324 F2d 565 Egan v. American Airlines Inc
324 F.2d 565
Elizabeth Anna EGAN and John H. Seiter, as Administrators of
the Estate of Eileen M. Seiter, plaintiffs-Appellants,
AMERICAN AIRLINES, INC., Defendant-Appellee.
No. 77, Docket 27985.
United States Court of Appeals Second Circuit.
Argued Oct. 21, 1963.
Decided Oct. 21, 1963.
Burton S. Cooper, New York City (Leonard Lerner and Shatzkin & Cooper, New York City, on the brief), for plaintiffs-appellants.
Robert F. Ewald, New York City (P. G. Pennoyer, Jr., Peter J. Magee and Bigham, Englar, Jones & Houston, New York City, on the brief), for defendant-appellee.
Before LUMBARD, Chief Judge, and MEDINA and FRIENDLY, Circuit Judges.
MEDINA, Circuit Judge.
We affirm in open court. The asserted basis of jurisdiction is diversity of citizenship. Judge Rayfiel held that defendant American Airlines, Inc., while incorporated in Delaware, had its principal place of business in New York and dismissed the action for lack of jurisdiction, applying 28 U.S.C. 1332(c). In concluding that New York was the state where American Airlines, Inc. had its principal place of business, Judge Rayfiel correctly analyzed the facts of this particular case. He found that American's 'general over-all management and business policy is prescribed in and directed from New York' where it also conducts a substantial operation; and the record shows that in other states where its physical volume of operation was larger (due in some part to their greater area), American maintained, for the most part, only officers concerned with the activities conducted there. There is no conflict between Judge Rayfiel's decision and Judge Weinfeld's in Scot Typewriter Co. v. Underwood Corp., D.C.S.D.N.Y., 1959, 170 F.Supp. 862, on the one hand, and the Third Circuit case of Kelly v. United States Steel Corporation, 3 Cir., 1960, 284 F.2d 850, on the other; in that case over-all management control was split between New York and Pennsylvania and the court found a predominance of activity in the latter state.
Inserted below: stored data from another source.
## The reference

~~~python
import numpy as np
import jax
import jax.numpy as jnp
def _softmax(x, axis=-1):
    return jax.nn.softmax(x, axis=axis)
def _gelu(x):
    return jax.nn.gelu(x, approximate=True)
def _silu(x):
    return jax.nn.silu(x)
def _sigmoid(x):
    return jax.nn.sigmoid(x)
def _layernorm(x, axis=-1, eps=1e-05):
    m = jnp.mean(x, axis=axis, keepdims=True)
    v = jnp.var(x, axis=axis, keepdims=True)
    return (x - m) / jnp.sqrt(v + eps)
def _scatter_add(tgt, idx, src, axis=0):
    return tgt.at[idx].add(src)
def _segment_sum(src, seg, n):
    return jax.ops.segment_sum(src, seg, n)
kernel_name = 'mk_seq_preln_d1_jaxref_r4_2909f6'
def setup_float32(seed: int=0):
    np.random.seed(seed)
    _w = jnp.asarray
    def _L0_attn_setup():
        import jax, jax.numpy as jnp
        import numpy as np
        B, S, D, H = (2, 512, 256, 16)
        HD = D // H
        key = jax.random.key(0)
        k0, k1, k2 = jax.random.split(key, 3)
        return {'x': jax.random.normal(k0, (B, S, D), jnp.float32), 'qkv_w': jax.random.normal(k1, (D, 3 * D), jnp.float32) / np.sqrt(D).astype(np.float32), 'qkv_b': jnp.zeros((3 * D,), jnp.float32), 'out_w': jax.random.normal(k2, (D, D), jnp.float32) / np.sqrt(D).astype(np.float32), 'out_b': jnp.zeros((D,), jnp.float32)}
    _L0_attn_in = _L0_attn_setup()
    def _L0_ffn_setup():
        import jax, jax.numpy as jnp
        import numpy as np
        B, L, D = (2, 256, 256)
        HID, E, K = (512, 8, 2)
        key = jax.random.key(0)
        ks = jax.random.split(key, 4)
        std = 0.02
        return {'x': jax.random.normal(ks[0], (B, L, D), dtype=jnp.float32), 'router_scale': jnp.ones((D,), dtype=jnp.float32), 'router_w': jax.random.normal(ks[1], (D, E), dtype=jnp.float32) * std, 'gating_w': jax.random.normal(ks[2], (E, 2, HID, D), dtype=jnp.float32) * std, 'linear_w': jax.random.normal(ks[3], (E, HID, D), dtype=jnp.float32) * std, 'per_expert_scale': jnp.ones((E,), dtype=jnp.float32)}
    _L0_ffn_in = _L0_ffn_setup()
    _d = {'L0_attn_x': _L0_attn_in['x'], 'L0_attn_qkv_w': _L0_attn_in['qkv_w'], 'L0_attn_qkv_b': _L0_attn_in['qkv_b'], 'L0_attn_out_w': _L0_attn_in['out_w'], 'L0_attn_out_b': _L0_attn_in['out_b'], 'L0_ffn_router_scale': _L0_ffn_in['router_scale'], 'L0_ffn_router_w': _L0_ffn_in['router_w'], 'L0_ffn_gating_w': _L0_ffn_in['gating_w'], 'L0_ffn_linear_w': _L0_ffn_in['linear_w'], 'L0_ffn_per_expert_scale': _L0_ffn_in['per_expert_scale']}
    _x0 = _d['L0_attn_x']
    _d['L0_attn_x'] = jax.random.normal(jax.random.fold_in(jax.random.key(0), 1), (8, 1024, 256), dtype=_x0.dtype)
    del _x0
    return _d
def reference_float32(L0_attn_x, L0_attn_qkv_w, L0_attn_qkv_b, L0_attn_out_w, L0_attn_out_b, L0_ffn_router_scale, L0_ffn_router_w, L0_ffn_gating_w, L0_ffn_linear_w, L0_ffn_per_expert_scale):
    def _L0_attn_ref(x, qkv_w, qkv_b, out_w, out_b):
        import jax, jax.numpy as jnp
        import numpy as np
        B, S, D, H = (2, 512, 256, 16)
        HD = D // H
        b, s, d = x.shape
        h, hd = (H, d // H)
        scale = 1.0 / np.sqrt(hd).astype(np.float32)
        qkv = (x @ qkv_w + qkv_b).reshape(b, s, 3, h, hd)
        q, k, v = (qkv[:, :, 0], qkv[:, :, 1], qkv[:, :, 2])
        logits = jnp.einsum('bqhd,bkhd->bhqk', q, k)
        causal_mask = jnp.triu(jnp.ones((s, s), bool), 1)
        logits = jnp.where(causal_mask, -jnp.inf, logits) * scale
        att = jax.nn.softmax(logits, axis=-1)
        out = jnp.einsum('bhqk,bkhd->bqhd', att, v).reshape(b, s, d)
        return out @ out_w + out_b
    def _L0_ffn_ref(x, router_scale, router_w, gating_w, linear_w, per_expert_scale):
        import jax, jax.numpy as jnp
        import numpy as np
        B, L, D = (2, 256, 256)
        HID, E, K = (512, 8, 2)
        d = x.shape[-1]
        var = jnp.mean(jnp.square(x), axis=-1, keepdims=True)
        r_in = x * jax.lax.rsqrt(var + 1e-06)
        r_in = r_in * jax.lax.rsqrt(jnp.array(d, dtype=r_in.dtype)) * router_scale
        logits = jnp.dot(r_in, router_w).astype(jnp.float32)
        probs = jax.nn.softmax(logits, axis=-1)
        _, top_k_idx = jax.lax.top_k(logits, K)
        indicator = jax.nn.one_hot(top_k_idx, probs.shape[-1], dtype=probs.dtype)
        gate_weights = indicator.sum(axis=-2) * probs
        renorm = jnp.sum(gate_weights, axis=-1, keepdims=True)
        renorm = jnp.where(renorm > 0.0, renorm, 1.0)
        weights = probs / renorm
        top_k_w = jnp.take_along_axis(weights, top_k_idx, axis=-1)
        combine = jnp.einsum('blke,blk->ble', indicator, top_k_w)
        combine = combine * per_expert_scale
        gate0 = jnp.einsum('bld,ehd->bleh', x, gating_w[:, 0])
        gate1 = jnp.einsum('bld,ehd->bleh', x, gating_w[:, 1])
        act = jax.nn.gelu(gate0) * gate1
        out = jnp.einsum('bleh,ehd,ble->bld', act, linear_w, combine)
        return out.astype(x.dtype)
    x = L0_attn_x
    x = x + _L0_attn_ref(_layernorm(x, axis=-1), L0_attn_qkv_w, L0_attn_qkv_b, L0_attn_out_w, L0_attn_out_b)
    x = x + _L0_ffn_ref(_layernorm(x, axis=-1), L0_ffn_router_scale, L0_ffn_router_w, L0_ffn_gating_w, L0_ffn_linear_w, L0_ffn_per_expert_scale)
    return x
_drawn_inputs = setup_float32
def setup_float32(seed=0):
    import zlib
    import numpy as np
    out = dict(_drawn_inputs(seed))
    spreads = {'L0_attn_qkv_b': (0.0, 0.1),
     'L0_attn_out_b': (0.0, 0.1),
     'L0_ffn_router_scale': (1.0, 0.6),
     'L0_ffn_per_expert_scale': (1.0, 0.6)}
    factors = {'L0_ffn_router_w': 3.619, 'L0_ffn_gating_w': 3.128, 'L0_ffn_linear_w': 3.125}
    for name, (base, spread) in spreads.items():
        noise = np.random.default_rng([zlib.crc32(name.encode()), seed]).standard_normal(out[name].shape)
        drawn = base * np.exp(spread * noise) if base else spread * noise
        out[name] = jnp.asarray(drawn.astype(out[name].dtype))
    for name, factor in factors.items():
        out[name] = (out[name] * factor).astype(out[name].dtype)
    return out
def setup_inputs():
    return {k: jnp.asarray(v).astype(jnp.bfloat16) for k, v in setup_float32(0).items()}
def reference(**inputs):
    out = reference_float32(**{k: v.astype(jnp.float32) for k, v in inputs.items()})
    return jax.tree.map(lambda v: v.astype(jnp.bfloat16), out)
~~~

Since appellants have not been able to point to any single state which should be more properly regarded as American's principal place of business, the fact that New York activities are a modest fraction of the total proves nothing. The argument of appellants that jurisdiction should be sustained because 'the vast majority of key activities and situs of operations of the * * * airline were performed and located outside of the State of New York' is untenable for the reason that it would lead to a ruling that American Airlines, Inc., or any other corporation which does not conduct the majority of its activities in a single state, has no principal place of business in any state-- a result clearly not contemplate by the Congress. See legislative history of 28 U.S.C., Section 1332(c), United States Code Congressional and Administrative News, 85th Congress, Second Session, 1958, Vol. 2 at pp. 3101-3102. Such a fragmentation, followed by a comparison of 'the key activities and situs of operations' in one state with the aggregate of the 'key activities and situs of operations' in all other states, would emasculate the statute and defeat the underlying legislative intent. The statute was designed to prevent assertion, for purposes of diversity jurisdiction, that a corporation is a citizen exclusively of the state in which (perhaps as its sole connection) it obtained its corporate charter, and that it is not a citizen of the state in which it conducts its principal business activities. Furthermore, the act was intended to reduce substantially the caseload of the federal District Courts based upon diversity.